START Data shown

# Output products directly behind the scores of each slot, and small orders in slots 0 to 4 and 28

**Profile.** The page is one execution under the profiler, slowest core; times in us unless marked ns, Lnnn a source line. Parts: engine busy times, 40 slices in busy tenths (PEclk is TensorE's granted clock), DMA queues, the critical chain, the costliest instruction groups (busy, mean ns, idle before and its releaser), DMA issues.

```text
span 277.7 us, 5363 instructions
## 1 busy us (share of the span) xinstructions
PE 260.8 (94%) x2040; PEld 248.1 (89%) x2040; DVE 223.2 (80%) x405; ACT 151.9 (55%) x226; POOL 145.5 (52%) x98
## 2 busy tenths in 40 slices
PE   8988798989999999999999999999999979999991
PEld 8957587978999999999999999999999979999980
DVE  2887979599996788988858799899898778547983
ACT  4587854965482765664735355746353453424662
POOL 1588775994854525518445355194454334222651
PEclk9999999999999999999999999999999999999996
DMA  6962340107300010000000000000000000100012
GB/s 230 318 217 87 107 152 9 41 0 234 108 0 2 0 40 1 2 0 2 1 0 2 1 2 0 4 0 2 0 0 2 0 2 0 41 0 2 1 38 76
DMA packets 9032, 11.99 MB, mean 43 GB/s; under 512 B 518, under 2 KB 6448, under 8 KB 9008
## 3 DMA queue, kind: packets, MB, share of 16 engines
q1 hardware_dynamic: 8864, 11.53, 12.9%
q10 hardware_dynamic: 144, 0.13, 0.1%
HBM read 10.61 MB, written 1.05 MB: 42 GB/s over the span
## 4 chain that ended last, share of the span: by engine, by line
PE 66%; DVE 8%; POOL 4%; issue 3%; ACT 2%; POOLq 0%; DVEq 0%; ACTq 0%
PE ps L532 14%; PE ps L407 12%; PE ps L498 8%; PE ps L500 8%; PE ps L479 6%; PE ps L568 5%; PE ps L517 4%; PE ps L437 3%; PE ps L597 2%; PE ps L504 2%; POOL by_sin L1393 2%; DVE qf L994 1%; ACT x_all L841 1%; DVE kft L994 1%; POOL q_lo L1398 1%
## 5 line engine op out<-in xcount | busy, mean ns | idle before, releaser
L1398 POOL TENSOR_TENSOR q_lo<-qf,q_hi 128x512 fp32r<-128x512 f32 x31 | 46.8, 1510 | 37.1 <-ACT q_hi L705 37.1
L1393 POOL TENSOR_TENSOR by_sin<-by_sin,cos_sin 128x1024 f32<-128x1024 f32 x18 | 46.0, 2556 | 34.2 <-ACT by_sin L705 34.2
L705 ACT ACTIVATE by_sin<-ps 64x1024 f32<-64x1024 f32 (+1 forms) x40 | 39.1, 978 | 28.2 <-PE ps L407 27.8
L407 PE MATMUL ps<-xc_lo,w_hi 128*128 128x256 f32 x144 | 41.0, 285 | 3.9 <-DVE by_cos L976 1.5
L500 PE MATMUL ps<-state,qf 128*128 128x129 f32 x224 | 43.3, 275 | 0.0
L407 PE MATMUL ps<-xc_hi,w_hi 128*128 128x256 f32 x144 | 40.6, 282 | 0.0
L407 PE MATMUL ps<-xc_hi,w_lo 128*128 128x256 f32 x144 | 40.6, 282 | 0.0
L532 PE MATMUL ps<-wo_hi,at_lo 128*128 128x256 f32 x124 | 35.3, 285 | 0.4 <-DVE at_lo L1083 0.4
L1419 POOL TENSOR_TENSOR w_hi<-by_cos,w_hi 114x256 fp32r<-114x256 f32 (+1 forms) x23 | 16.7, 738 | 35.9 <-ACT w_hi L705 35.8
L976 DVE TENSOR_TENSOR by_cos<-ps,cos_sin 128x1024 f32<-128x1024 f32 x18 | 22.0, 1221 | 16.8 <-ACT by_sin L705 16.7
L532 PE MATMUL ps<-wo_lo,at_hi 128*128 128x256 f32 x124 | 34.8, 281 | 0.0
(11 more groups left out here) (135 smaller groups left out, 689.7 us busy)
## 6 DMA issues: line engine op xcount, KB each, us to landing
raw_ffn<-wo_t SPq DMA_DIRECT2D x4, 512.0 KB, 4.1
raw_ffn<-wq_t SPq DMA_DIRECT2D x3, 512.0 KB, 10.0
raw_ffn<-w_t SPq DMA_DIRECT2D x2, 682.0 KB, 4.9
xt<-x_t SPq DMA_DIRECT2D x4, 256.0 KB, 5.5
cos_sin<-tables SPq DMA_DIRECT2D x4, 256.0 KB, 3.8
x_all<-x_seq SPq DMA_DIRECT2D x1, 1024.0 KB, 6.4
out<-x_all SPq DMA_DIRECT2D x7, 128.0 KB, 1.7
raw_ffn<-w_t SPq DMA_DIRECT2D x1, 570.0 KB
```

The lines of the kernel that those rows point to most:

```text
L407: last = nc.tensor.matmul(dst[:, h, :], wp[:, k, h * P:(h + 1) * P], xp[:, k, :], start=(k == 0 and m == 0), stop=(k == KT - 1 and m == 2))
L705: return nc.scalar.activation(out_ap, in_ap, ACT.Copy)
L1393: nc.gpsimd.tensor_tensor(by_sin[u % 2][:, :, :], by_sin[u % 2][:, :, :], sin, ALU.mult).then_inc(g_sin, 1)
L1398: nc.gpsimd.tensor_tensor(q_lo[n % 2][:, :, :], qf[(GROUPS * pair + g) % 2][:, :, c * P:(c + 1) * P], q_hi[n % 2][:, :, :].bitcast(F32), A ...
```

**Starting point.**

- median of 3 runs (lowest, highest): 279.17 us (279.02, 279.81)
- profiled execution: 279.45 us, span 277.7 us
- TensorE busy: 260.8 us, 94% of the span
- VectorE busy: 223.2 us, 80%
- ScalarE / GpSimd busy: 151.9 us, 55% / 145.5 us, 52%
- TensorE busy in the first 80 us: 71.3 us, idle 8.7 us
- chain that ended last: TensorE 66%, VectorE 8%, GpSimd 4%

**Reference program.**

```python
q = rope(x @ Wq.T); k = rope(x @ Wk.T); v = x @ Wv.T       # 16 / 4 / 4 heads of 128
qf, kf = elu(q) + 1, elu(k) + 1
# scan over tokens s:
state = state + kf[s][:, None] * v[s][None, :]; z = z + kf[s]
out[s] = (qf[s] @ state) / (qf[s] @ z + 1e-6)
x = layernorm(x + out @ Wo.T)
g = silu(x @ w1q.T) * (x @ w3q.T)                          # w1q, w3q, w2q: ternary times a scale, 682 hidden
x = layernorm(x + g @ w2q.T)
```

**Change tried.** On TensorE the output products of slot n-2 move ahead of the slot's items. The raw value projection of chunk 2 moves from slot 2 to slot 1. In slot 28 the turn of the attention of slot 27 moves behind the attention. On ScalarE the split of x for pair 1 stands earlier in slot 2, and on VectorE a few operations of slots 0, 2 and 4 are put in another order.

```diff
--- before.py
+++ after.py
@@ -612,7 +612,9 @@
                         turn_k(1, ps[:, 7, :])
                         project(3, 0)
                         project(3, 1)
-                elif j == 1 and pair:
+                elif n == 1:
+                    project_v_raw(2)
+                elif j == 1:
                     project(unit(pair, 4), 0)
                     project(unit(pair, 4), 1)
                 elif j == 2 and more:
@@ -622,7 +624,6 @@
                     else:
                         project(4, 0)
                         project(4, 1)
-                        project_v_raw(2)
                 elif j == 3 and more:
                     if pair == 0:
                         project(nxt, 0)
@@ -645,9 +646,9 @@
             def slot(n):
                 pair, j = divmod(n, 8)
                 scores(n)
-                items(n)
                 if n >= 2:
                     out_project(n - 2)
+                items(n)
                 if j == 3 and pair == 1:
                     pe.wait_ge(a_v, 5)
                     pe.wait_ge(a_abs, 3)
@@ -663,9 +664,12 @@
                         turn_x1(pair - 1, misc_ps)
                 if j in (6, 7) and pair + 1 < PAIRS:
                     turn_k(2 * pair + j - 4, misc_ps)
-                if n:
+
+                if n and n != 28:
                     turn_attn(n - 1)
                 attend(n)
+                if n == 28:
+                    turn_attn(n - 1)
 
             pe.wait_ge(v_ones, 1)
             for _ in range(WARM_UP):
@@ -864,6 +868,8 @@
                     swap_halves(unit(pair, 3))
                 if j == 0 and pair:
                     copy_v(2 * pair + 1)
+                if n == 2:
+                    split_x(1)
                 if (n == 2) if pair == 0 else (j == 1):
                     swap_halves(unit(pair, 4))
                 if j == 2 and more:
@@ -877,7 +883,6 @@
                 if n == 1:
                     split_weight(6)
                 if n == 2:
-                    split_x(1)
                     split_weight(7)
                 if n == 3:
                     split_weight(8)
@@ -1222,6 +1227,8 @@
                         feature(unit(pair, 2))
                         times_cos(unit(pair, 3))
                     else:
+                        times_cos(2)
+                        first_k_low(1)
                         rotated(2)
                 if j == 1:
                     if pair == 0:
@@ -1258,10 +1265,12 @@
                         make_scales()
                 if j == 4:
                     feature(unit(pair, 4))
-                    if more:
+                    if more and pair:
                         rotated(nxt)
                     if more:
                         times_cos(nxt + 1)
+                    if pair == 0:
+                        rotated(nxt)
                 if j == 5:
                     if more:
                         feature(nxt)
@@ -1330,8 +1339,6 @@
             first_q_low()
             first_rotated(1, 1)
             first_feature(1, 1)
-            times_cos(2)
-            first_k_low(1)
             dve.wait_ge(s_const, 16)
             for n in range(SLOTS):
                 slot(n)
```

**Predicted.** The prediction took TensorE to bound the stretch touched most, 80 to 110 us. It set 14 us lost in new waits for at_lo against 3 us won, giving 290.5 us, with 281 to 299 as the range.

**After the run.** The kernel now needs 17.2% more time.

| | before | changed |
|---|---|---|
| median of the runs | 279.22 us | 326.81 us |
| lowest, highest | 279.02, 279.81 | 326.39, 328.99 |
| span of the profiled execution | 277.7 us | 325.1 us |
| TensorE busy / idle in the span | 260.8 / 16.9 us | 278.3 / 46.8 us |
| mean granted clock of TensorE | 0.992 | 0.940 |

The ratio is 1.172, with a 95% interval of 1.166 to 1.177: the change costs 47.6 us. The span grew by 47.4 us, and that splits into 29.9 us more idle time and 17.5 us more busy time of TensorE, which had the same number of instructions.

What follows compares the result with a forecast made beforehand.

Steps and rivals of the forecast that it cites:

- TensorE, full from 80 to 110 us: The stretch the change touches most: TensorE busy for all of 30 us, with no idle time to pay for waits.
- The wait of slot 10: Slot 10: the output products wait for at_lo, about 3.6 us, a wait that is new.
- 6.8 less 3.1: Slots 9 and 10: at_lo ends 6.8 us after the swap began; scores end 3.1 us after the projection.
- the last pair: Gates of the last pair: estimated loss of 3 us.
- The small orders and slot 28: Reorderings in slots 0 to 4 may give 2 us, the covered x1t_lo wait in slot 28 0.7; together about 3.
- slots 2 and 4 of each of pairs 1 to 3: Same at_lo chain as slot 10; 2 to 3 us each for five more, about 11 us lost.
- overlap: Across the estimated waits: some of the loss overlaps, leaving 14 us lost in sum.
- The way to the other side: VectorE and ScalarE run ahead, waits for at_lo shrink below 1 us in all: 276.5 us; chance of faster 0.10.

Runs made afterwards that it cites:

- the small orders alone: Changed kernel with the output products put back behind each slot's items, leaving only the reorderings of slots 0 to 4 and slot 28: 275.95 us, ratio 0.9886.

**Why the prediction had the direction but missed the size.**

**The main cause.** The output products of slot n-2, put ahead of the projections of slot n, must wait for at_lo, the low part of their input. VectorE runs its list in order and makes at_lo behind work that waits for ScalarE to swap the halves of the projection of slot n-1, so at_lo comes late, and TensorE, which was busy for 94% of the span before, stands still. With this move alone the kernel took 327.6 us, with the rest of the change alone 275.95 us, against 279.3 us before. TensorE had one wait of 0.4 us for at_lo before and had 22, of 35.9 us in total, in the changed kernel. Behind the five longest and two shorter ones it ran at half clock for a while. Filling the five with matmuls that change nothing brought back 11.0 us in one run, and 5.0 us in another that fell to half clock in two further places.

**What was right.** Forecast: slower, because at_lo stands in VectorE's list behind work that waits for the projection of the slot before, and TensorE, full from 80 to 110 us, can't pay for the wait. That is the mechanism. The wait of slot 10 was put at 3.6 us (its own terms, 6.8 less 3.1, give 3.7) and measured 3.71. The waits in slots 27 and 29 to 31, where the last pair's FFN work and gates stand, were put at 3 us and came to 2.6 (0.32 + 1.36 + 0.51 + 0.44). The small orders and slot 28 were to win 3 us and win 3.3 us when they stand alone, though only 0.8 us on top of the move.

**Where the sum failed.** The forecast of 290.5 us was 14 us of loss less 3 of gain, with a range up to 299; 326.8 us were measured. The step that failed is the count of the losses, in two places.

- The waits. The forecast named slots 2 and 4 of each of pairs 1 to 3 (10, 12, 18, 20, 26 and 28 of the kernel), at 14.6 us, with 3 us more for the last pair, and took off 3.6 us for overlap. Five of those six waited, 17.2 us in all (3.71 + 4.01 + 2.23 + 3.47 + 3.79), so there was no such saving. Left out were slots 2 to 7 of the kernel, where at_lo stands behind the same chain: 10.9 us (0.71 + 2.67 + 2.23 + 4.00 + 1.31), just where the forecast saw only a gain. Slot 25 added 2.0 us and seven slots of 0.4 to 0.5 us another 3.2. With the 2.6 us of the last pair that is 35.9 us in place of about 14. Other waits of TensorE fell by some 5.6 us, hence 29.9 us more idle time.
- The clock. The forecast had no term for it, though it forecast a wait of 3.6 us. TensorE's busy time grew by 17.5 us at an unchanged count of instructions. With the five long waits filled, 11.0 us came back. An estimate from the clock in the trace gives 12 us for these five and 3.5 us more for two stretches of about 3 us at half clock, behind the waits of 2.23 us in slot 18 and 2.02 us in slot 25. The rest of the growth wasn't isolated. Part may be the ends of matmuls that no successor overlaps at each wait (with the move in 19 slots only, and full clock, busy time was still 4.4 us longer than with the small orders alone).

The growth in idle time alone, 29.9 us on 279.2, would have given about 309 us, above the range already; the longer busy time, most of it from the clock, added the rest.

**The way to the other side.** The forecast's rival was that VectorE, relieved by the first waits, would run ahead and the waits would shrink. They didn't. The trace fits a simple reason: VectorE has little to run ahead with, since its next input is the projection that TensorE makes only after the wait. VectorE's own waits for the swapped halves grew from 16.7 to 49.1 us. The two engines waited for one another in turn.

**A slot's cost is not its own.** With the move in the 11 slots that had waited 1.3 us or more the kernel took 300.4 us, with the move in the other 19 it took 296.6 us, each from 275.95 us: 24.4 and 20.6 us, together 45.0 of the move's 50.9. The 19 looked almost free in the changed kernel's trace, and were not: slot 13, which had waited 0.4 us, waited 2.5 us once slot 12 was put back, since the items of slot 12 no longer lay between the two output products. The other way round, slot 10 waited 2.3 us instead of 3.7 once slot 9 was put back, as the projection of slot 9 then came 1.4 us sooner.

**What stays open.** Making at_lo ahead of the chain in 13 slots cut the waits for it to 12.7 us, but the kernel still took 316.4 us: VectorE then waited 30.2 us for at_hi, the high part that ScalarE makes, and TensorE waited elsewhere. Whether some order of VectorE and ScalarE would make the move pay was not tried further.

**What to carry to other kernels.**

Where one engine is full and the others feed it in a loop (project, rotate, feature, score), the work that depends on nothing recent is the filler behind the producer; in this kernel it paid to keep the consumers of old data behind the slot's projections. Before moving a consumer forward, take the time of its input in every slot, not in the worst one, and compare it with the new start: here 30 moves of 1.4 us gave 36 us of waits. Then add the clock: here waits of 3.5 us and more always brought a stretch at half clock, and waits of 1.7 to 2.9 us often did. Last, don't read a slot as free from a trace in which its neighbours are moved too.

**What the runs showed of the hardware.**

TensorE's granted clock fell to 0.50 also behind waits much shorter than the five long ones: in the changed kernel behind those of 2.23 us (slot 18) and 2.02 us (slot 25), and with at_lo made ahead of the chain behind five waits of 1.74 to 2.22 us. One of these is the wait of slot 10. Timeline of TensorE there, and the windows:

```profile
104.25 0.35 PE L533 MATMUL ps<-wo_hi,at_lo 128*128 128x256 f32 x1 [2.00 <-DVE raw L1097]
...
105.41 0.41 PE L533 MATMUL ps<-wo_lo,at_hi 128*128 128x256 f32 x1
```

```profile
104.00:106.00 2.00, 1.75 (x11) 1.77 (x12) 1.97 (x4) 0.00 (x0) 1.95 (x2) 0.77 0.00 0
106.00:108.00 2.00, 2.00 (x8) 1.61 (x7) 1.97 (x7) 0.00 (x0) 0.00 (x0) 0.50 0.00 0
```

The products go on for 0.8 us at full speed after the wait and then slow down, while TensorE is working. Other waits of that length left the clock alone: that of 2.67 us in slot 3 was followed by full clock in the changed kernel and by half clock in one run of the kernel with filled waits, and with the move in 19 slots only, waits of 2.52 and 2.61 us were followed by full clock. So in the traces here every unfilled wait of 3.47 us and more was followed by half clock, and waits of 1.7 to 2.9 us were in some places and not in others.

END Data shown

## What you have to do
Everything from the line containing "- the small orders alone: Changed" through the line containing "missed the size.**" in the material above should be retyped exactly, both ends included, and nothing more.

## Answer space
- the small orders alone: Changed kernel with the output products put back behind each slot's items, leaving only the reorderings of slots 0 to 4 and slot 28: 275.95 us, ratio 0.9886.

**Why the prediction had the direction but missed the size.**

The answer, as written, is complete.